▶ Assignment:
Within the material below, how many lines contain the word "around"? Give that number only.

┌──

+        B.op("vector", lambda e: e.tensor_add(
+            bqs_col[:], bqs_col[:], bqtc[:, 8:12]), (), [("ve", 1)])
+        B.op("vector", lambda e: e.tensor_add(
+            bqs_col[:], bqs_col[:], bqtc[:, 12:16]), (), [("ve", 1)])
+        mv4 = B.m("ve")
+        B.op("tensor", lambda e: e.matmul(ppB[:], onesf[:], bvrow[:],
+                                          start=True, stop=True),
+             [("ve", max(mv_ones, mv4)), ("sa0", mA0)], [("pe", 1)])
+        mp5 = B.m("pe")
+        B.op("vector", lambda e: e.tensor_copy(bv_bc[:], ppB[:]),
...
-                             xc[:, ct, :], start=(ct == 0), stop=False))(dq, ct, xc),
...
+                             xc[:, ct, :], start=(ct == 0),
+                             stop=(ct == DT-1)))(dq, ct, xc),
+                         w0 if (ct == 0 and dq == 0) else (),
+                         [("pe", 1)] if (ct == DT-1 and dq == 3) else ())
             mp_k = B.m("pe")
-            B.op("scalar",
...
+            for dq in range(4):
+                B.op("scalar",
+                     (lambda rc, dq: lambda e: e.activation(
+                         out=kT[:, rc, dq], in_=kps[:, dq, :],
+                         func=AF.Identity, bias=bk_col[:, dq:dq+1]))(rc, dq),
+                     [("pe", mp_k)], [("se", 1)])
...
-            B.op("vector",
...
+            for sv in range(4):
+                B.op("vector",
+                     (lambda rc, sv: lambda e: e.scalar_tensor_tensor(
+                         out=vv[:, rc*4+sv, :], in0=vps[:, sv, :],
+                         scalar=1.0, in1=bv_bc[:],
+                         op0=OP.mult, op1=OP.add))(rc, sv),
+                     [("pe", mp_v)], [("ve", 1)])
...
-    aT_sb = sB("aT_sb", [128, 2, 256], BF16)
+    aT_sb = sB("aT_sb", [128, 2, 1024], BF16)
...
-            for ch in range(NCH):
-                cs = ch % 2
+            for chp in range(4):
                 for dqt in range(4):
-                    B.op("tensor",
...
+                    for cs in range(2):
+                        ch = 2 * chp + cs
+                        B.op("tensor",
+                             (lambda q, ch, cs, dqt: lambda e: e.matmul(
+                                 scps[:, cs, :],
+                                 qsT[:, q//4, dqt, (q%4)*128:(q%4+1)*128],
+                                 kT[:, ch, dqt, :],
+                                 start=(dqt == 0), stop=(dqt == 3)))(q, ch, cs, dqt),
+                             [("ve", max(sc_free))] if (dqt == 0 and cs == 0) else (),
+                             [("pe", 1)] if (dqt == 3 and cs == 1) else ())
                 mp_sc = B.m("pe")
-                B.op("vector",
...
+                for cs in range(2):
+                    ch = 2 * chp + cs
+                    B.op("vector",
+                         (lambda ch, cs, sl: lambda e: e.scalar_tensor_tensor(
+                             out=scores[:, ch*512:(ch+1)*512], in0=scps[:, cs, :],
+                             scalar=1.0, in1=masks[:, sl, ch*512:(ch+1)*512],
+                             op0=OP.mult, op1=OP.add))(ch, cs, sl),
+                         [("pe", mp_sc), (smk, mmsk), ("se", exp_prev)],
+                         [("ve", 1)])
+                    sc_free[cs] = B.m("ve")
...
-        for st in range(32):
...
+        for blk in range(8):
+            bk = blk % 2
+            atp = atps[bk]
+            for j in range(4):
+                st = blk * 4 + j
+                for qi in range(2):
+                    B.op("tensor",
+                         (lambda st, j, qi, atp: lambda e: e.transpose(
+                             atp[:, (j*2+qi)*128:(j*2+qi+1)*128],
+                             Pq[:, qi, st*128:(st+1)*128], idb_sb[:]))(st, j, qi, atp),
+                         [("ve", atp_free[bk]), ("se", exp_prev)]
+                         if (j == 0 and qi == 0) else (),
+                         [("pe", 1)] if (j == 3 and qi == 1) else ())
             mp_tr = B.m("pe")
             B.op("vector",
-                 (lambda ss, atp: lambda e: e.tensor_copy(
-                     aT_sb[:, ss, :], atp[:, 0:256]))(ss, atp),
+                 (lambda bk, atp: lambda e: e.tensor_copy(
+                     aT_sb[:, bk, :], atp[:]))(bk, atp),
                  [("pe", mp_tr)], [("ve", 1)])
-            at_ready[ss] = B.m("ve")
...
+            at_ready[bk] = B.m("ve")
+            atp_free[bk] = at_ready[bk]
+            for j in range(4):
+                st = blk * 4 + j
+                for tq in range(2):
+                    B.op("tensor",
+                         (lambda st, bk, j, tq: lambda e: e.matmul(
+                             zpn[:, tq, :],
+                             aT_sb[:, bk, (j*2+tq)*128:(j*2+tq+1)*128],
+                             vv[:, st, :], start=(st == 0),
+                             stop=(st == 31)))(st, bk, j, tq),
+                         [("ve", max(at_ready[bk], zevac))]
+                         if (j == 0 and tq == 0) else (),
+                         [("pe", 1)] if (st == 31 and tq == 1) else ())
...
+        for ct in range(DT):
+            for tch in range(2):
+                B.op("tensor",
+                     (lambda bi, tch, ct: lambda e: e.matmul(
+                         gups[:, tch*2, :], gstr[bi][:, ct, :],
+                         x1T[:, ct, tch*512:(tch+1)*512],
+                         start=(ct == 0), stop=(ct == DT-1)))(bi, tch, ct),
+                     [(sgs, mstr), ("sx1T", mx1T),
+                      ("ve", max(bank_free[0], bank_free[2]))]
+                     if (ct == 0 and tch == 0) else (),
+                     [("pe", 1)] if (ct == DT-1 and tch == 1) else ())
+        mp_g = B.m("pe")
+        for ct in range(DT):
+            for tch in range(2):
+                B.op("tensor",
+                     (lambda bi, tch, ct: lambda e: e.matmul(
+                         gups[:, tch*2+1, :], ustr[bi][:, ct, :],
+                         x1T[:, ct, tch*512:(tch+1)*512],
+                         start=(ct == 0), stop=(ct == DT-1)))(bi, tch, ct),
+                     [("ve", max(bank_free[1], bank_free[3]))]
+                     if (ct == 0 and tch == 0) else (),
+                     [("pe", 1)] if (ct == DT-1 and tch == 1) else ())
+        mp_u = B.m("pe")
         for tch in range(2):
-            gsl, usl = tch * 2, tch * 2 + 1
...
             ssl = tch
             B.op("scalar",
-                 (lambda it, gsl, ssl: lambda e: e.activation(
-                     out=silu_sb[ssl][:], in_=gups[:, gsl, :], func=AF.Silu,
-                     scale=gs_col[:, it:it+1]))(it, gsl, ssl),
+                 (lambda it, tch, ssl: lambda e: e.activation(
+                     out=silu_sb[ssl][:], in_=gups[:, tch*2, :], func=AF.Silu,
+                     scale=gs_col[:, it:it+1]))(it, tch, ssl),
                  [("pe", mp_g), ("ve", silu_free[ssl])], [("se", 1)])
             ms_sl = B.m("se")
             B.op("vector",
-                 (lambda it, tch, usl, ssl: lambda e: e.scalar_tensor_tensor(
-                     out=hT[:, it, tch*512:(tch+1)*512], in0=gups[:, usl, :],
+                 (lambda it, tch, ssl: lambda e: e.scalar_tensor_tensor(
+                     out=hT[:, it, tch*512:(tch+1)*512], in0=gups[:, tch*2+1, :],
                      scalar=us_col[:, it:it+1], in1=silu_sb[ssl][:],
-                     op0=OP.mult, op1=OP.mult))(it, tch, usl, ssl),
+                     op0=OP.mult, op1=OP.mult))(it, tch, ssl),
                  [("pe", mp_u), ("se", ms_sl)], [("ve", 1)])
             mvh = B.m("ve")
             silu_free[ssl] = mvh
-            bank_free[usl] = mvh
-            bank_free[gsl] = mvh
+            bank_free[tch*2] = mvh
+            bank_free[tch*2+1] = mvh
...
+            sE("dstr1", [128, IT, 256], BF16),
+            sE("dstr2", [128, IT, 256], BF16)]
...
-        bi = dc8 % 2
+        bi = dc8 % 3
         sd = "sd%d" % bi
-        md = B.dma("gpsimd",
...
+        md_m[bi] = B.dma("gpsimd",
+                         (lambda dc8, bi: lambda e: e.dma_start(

└──
┌──

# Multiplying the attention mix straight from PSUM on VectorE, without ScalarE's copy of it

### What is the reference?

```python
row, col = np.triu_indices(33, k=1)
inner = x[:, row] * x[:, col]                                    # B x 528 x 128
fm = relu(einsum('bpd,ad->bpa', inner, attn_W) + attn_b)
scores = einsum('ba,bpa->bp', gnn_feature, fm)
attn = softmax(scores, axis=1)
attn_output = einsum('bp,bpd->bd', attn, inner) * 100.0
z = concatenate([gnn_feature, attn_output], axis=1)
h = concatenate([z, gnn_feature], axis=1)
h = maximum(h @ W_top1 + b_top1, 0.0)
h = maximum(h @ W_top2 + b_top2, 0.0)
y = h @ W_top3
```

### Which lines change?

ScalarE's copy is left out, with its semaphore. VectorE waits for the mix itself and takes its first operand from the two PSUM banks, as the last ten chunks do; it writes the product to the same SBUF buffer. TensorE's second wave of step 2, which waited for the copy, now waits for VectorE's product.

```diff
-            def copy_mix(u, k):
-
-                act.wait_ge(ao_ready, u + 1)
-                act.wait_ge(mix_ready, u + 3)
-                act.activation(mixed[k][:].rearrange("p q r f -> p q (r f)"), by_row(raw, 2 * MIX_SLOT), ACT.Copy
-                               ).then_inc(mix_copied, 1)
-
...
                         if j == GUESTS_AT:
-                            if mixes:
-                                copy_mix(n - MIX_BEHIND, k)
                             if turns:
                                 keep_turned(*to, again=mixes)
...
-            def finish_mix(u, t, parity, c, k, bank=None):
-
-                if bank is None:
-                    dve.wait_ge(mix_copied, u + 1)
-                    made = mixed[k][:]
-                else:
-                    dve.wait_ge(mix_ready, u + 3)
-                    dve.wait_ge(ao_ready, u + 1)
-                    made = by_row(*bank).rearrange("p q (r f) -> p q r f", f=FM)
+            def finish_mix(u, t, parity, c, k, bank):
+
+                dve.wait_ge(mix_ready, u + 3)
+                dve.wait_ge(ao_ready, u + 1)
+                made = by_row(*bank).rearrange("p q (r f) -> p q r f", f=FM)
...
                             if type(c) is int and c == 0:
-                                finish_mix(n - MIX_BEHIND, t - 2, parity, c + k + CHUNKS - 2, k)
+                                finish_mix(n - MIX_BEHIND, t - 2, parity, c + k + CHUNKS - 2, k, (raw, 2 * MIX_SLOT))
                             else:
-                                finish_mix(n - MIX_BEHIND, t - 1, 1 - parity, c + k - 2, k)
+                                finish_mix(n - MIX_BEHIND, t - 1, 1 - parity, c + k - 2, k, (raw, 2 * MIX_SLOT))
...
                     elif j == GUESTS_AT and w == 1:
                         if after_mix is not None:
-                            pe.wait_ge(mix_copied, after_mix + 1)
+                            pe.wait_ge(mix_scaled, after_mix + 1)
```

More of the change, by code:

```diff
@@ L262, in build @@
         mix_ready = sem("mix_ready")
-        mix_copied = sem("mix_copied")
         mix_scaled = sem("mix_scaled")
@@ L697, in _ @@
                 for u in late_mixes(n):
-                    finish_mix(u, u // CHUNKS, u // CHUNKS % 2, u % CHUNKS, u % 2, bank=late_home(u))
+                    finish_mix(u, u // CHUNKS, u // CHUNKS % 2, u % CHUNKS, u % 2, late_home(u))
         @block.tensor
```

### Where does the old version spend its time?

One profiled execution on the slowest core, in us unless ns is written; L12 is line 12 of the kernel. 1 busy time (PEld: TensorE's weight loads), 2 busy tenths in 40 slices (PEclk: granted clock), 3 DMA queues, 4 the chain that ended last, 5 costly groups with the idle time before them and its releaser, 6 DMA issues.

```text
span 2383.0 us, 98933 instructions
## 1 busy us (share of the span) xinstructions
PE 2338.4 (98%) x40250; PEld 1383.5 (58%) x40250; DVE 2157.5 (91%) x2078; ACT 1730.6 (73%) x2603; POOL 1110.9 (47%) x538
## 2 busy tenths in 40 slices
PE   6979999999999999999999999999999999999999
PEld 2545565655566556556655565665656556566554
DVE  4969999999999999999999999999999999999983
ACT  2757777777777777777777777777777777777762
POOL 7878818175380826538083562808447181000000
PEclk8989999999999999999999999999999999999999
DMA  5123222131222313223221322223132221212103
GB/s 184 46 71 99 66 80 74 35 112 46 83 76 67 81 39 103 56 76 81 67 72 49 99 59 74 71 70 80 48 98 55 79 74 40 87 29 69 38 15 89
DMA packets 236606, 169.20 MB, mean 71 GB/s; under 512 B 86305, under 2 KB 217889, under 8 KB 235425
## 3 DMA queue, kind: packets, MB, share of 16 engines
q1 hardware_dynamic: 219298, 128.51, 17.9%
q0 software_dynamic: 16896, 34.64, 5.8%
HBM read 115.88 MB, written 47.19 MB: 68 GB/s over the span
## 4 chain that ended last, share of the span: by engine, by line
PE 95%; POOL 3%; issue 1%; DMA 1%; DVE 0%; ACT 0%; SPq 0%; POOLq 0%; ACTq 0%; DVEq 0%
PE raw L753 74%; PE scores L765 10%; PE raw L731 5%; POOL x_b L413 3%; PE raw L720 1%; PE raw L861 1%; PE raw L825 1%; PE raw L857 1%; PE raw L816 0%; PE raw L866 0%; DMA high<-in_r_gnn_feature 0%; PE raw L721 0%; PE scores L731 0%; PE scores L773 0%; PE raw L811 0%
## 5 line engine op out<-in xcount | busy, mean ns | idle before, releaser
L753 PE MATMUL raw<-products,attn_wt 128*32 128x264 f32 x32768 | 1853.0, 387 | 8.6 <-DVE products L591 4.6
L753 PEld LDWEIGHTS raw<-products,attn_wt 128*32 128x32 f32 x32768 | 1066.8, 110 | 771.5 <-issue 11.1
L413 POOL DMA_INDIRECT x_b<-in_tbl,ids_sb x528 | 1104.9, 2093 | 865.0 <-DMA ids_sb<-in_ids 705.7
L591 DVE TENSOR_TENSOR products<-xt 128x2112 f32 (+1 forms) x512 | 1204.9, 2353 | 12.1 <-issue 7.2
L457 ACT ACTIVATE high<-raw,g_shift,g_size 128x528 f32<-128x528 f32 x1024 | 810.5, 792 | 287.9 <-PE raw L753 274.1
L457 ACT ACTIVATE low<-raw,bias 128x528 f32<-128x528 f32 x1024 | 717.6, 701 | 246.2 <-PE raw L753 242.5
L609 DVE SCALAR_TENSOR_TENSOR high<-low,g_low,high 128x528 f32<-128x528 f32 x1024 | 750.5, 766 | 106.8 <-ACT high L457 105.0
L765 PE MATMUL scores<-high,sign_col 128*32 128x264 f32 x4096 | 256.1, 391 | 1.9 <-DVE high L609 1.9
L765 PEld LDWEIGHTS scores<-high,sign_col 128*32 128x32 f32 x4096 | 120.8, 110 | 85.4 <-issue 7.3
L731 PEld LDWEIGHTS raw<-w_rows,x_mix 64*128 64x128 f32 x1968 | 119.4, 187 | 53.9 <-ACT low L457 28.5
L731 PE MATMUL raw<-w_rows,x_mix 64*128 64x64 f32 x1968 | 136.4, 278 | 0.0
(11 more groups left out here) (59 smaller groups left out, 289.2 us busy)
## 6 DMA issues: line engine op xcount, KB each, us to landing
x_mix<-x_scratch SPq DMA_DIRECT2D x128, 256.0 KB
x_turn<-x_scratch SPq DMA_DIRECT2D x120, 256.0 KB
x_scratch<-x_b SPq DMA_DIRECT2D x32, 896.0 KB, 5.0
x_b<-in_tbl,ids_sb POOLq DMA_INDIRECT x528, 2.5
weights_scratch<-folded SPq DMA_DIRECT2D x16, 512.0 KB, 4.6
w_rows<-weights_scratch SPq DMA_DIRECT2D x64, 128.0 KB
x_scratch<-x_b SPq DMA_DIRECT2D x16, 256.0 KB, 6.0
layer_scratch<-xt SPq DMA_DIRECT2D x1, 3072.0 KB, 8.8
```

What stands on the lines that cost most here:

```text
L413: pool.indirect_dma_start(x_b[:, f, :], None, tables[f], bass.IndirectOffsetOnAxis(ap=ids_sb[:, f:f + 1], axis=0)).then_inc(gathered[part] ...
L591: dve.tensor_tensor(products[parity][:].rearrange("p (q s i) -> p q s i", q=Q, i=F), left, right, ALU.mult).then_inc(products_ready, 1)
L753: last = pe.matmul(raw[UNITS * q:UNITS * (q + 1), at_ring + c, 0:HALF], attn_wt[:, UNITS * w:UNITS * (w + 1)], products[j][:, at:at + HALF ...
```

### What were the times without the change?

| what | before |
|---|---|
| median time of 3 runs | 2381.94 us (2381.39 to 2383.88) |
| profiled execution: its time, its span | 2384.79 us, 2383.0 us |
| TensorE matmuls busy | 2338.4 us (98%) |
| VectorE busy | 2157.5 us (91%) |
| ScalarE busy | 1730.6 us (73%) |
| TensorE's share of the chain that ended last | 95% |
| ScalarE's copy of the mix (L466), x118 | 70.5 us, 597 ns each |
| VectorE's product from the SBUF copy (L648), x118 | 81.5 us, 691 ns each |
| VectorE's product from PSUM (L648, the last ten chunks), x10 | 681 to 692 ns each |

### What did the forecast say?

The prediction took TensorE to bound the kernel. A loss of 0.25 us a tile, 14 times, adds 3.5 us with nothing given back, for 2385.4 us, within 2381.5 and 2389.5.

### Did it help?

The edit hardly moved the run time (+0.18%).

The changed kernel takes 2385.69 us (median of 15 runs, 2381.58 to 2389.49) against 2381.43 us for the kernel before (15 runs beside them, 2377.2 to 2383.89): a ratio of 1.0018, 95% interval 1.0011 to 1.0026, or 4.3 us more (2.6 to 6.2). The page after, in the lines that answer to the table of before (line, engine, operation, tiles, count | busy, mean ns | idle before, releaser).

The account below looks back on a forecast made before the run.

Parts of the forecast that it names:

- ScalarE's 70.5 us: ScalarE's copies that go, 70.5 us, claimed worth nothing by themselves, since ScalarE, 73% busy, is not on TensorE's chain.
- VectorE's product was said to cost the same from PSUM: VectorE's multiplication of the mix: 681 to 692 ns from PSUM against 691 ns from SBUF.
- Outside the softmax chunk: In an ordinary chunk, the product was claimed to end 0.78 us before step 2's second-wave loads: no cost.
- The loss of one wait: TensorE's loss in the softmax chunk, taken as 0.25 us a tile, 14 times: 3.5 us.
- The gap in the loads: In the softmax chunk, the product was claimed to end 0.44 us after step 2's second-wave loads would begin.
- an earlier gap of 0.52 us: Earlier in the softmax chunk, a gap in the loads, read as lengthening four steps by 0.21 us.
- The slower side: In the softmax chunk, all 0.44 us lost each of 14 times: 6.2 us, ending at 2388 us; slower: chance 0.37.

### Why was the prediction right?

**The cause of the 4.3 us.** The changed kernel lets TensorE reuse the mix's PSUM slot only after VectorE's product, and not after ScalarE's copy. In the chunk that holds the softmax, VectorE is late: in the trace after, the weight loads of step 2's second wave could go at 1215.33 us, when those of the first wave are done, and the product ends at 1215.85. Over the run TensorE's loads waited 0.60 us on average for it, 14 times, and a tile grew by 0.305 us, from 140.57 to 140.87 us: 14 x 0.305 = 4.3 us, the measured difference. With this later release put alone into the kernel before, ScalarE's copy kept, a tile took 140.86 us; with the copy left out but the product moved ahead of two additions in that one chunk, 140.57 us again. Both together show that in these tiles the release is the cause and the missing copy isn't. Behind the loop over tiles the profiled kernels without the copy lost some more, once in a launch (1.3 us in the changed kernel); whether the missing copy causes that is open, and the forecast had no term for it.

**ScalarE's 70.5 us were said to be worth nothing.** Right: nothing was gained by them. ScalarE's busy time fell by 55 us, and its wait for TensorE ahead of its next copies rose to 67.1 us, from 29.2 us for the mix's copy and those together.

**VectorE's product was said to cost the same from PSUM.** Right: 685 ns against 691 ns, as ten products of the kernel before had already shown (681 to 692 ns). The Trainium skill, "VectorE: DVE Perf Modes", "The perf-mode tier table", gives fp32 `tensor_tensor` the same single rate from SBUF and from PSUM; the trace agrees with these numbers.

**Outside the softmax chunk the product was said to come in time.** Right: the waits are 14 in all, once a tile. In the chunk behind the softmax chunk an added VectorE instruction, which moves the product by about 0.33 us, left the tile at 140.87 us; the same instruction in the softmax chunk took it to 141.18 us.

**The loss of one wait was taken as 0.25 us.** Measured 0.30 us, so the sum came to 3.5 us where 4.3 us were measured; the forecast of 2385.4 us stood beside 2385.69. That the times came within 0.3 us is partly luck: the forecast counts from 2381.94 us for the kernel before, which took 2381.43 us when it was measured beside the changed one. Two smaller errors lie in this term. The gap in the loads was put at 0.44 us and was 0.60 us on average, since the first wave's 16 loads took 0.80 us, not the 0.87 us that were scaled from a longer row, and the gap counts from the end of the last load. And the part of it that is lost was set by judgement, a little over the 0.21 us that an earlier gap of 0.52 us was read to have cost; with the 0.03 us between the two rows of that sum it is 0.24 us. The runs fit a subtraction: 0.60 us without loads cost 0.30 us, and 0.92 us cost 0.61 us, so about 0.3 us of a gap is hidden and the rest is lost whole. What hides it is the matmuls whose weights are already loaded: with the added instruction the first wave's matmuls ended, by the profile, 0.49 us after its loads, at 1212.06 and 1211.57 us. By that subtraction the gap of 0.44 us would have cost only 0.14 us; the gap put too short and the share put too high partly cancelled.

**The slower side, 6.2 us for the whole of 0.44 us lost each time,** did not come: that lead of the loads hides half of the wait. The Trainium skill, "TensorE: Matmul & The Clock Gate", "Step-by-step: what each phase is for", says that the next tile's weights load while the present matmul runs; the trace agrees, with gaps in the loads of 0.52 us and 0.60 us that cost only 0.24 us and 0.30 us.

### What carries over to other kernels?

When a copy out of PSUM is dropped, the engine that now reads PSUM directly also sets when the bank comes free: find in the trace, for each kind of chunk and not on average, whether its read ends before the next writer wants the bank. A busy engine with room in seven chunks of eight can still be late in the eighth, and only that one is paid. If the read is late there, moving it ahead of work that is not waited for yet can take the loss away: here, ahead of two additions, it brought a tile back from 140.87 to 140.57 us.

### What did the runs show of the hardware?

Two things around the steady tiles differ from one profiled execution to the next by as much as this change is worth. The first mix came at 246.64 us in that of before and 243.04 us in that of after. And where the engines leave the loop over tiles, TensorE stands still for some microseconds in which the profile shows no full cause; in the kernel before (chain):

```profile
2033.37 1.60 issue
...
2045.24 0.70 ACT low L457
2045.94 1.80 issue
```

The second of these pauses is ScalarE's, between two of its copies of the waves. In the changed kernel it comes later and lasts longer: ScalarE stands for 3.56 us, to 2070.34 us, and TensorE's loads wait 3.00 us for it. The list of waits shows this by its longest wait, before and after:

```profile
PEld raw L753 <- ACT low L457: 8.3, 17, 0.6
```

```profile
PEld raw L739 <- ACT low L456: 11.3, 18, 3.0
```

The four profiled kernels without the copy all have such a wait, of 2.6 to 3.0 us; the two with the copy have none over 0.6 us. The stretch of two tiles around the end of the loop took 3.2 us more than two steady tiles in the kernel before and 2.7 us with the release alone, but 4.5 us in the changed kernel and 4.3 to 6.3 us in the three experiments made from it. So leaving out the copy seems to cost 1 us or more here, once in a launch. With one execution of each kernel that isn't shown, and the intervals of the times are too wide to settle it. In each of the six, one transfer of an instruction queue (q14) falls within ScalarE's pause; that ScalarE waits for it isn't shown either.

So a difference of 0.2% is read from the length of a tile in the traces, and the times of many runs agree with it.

└──

▶ Result:
2